United Nations: Permanent members of the UN Security Council and mostly Asian nations held their first ministerial meeting today aimed at pushing for reforms in military-ruled Myanmar.
UN chief Ban Ki-moon chaired the informal talks on the sidelines of the UN General Assembly amid little signs the military junta will embrace political reforms, one year after a bloody crackdown on pro-democracy protests. But officials said the first ministerial meeting of Ban s so-called "group of friends on Myanmar" would raise the profile of the longstanding international demand for the junta to hold a dialogue with the democratic opposition and polish up its human rights record.
"It s an initiative that friends would like to see -- some positive movement, reconciliation forward," said Surin Pitsuwan, secretary general of the Association of Southeast Asian Nations (ASEAN), among those who attended the talks.
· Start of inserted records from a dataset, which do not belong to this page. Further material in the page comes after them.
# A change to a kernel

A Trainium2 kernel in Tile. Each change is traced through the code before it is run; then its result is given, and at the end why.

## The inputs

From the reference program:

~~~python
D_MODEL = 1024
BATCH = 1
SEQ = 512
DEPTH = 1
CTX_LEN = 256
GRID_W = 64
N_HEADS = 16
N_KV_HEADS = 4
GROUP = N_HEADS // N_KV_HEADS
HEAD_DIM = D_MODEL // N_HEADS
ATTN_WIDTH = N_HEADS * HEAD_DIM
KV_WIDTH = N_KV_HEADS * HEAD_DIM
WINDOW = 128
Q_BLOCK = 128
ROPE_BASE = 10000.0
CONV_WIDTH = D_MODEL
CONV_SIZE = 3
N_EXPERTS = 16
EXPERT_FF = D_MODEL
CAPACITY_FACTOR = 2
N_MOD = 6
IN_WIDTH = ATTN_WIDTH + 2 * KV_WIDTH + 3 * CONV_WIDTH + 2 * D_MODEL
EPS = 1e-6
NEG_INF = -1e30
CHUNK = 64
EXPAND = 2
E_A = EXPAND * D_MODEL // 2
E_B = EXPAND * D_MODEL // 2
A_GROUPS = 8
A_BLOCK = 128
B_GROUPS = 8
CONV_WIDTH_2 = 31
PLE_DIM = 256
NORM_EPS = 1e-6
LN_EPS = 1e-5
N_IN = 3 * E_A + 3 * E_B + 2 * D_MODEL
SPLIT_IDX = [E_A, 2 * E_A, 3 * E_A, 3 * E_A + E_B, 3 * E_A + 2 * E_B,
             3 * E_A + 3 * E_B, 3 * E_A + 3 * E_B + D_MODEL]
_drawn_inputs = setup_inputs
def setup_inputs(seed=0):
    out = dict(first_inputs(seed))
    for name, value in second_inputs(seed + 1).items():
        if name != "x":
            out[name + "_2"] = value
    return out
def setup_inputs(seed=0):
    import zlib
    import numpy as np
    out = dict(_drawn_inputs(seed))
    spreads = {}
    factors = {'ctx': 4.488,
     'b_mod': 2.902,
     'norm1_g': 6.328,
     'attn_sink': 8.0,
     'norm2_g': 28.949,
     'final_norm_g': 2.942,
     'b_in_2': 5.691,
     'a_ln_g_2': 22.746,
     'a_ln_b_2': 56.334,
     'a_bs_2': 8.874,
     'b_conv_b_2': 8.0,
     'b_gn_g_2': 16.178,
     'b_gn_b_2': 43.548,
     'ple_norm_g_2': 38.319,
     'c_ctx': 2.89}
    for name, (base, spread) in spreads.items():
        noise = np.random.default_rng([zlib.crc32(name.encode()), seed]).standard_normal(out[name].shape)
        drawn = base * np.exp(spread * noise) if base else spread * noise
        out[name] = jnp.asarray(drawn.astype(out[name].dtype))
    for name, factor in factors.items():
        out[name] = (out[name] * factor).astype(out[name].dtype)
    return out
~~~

Envoys of the "friends on Myanmar" at the UN headquarters in New York had met several times since the group s inauguration in December last year. Aside from ASEAN, which is an observer at the talks, others in the group are permanent Security Council members United States, Britain, France, Russia and China as well as Australia, European Union, India, Norway, Japan and South Korea.
ASEAN member states Indonesia, Singapore, Thailand and Vietnam attended as individual nations. "The fact that these countries are attending at the ministerial level and have agreed to this meeting shows that they are putting the Myanmar issue as a high concern," Ban's spokeswoman Choi Soung said.